> Exercise description
Set down, word for word, the stretch of lines from the one containing "L1_attn_b_in: float32 [80]" to the end of the records below.

[Records from a collection]
-=-=-
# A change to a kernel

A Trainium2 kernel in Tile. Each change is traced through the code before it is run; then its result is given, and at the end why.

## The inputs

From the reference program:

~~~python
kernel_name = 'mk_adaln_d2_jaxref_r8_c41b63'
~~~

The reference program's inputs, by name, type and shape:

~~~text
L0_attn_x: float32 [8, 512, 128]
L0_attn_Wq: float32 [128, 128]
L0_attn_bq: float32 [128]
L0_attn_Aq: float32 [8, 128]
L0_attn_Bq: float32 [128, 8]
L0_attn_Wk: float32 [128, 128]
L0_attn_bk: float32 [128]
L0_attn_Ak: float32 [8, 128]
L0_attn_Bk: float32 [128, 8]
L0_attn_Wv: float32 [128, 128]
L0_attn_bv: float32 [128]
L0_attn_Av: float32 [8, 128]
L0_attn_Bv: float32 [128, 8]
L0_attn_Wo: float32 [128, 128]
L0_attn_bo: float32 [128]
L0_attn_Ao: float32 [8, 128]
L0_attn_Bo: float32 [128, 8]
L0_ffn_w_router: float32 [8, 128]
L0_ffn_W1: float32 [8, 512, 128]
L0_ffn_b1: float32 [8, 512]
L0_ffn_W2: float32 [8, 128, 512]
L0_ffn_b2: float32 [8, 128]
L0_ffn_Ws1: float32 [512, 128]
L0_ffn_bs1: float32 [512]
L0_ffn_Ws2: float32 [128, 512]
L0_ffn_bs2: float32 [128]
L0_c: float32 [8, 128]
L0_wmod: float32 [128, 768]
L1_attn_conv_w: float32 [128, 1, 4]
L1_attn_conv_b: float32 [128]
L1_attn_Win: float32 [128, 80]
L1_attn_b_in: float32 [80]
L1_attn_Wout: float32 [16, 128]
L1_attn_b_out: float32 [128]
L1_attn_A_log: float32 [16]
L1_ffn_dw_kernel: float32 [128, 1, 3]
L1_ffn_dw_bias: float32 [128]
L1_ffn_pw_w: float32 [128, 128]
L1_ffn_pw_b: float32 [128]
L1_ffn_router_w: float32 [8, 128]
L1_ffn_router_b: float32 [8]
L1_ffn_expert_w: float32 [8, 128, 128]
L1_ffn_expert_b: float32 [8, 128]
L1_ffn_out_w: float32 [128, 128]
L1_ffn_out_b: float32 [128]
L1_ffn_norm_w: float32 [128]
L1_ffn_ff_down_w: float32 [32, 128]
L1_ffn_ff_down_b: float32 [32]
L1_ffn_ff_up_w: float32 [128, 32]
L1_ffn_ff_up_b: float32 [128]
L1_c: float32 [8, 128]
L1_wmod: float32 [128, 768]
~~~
-=-=-
> Written solution
L1_attn_b_in: float32 [80]
L1_attn_Wout: float32 [16, 128]
L1_attn_b_out: float32 [128]
L1_attn_A_log: float32 [16]
L1_ffn_dw_kernel: float32 [128, 1, 3]
L1_ffn_dw_bias: float32 [128]
L1_ffn_pw_w: float32 [128, 128]
L1_ffn_pw_b: float32 [128]
L1_ffn_router_w: float32 [8, 128]
L1_ffn_router_b: float32 [8]
L1_ffn_expert_w: float32 [8, 128, 128]
L1_ffn_expert_b: float32 [8, 128]
L1_ffn_out_w: float32 [128, 128]
L1_ffn_out_b: float32 [128]
L1_ffn_norm_w: float32 [128]
L1_ffn_ff_down_w: float32 [32, 128]
L1_ffn_ff_down_b: float32 [32]
L1_ffn_ff_up_w: float32 [128, 32]
L1_ffn_ff_up_b: float32 [128]
L1_c: float32 [8, 128]
L1_wmod: float32 [128, 768]
~~~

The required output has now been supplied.